There are of course the mythic musicians and entrepreneurs who created our greatest exports to the world – from B.B. to Elvis to Chilton and from Kemmons Wilson to Pitt Hyde to Fred Smith.

And yet, there are mythologies of a different kind. They limit Memphis’ options for progress, trap us in the same old conversations, and create conventional wisdom treated as facts.

The most intriguing promise of a new Memphis mayor: the chance to think anew about old problems and to begin by blowing up old myths.

Mythologies

There’s the myth that we talk too much about race. Actually, we don’t; it’s just that we talk about the wrong things. The verbal blasts out of the Herenton City Hall were a lot about race, but never about discussions concerning the consequences of Memphis’ economic segregation, the worst among the top 50 metros, or about breaking the inextricable link between race and poverty.

There’s the myth that new suburban highways create new economic growth. More to the point, they fueled the greatest relocation in history of people to outside Memphis, cannibalizing existing businesses, driving up county government’s debt to bankruptcy level, and forcing Memphians to pay the lion’s share of infrastructure they didn’t need.

There’s the myth our African-American majority is an economic drag. Because distinctiveness is the basis for competitive advantage, Memphis needs to be a hub of black talent. If that isn’t at the top of our economic development agenda, we’re not really in the economic development business.

There’s the myth that the 103,000 students in Memphis City Schools are problems. Instead, our anomalous bulge in students is a strategic opportunity. As the U.S. workforce contracts and cities fight for fewer workers, we already have ours. But we’ve got to train them for jobs of the new economy.

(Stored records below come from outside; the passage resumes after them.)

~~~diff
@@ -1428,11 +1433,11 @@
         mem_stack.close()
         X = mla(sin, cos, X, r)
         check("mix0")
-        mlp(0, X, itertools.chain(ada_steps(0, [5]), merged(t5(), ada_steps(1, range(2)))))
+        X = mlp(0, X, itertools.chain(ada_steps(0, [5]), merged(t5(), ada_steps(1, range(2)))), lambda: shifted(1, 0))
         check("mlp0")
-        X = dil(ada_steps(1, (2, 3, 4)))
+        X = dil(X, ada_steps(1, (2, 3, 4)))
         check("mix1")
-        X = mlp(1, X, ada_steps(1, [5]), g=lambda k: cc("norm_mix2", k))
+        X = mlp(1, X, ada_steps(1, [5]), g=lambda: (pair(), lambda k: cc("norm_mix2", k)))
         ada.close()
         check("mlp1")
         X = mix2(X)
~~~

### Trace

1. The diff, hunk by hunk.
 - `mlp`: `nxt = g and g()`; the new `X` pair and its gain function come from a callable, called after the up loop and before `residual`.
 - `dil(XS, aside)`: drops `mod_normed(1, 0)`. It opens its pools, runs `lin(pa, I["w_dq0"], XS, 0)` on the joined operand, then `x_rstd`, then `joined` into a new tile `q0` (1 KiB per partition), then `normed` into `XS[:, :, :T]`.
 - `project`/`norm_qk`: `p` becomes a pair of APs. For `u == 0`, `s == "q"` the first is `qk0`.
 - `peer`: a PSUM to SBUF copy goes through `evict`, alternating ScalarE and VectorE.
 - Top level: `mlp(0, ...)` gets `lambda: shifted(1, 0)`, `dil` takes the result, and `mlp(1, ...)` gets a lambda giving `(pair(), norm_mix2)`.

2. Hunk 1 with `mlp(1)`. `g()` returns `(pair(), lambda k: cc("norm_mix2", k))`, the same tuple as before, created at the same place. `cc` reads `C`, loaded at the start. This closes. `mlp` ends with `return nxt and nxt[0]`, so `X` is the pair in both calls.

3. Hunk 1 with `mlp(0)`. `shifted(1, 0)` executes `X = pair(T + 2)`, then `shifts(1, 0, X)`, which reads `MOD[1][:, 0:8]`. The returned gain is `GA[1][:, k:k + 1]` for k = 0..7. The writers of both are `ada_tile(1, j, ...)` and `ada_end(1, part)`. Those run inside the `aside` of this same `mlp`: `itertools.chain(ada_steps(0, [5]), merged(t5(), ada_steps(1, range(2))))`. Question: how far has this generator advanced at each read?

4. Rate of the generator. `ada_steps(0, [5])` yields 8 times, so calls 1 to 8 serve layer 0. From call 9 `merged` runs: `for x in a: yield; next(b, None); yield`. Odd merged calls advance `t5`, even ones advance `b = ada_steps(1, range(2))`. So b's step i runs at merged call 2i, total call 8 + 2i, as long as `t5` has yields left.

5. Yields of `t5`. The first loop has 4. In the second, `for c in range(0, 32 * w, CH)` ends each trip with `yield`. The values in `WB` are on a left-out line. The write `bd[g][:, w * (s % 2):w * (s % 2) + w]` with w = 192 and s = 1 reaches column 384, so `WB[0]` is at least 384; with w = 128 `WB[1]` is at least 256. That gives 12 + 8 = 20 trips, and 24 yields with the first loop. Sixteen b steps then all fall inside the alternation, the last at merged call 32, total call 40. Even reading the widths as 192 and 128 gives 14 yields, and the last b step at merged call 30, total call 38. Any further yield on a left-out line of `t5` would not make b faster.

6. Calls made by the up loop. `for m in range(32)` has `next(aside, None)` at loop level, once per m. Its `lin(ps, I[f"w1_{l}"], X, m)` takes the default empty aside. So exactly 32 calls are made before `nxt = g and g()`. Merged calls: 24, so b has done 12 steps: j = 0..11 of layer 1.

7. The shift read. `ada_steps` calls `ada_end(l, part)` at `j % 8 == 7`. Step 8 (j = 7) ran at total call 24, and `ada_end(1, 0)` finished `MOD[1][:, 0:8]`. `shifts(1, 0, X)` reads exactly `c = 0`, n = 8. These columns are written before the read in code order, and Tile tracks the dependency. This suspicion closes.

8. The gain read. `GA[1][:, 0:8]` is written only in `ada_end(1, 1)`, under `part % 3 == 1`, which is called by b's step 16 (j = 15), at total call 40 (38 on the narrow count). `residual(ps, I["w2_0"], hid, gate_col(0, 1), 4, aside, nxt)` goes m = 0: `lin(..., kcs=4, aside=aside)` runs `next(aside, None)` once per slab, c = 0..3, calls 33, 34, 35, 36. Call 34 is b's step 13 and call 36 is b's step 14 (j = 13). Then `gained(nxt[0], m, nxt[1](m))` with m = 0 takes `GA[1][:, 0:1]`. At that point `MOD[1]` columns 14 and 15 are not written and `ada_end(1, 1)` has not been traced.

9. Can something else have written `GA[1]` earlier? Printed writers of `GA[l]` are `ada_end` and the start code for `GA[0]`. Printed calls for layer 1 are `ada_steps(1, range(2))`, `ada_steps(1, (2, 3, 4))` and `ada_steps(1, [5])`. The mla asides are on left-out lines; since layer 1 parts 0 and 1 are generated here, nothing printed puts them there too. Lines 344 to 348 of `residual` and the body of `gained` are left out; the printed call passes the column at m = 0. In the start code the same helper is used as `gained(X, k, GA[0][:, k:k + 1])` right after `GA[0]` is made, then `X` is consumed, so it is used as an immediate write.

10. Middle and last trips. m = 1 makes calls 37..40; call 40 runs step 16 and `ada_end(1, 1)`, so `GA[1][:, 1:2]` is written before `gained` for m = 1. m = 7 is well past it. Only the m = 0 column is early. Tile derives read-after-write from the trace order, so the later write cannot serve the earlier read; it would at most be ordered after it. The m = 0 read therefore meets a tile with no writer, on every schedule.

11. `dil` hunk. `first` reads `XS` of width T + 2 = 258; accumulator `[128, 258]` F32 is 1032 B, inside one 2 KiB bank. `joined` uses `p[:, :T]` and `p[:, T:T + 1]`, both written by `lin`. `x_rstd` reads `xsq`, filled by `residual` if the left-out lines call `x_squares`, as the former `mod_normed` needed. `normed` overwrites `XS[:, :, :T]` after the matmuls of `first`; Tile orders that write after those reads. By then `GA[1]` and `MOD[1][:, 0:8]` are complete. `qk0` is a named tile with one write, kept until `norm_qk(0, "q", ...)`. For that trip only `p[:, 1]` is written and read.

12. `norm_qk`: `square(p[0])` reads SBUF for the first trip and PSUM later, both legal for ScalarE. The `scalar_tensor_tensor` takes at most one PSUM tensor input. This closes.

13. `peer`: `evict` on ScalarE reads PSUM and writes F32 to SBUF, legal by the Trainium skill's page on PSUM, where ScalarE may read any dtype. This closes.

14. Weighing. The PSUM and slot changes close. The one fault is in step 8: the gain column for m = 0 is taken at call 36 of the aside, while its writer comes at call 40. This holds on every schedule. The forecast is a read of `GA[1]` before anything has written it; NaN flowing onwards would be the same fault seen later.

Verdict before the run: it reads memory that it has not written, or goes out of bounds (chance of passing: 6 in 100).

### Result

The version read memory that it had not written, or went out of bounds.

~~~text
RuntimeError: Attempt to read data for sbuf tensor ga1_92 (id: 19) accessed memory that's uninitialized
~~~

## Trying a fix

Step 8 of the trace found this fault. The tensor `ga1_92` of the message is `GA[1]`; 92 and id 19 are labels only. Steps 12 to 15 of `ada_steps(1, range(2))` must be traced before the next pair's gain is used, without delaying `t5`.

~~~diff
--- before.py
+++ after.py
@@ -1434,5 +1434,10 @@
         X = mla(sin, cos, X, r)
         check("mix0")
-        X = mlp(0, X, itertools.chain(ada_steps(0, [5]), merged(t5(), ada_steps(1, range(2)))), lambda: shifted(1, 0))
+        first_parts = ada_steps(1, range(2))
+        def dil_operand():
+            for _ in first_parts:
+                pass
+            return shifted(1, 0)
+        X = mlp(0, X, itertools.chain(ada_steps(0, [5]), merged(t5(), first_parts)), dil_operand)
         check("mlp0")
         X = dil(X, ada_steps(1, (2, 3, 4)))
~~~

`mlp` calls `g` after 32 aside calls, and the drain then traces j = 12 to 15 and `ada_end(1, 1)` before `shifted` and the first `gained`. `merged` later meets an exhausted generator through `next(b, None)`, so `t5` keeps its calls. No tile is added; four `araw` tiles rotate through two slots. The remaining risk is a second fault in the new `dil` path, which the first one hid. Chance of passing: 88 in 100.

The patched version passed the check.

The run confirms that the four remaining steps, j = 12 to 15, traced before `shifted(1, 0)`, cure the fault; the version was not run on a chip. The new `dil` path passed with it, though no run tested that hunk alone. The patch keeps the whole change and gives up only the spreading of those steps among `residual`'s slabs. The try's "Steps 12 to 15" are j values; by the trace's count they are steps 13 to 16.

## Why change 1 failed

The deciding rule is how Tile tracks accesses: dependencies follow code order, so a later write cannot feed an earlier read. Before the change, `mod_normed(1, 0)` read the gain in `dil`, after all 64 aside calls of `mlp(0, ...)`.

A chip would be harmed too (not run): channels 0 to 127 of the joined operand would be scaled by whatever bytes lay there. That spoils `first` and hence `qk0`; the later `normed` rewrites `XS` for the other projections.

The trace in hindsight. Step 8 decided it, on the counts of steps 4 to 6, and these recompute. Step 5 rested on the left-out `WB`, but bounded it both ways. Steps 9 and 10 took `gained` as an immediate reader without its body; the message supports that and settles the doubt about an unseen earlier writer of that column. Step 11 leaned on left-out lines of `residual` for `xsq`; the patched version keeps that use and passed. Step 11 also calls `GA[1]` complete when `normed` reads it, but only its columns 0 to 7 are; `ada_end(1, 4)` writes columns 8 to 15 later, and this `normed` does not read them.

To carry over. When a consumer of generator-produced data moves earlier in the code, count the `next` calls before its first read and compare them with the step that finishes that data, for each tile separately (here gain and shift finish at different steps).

Acting On Myths Instead Of Facts

There’s the myth that all Memphis neighborhoods are in chaos and in deep despair. And yet, for every neighborhood in crisis, there is a place like Prospect Park – proud, well-kept, and attractive. While we deal with the neighborhoods swamped by problems, we need also to shore up the islands of great neighborhoods.

There’s the myth that success in economic development is measured by the number of tax freezes we hand out. Rather, they reflect the need to create a more competitive city, because prosperous cities aren’t selling themselves on cheapness, but quality.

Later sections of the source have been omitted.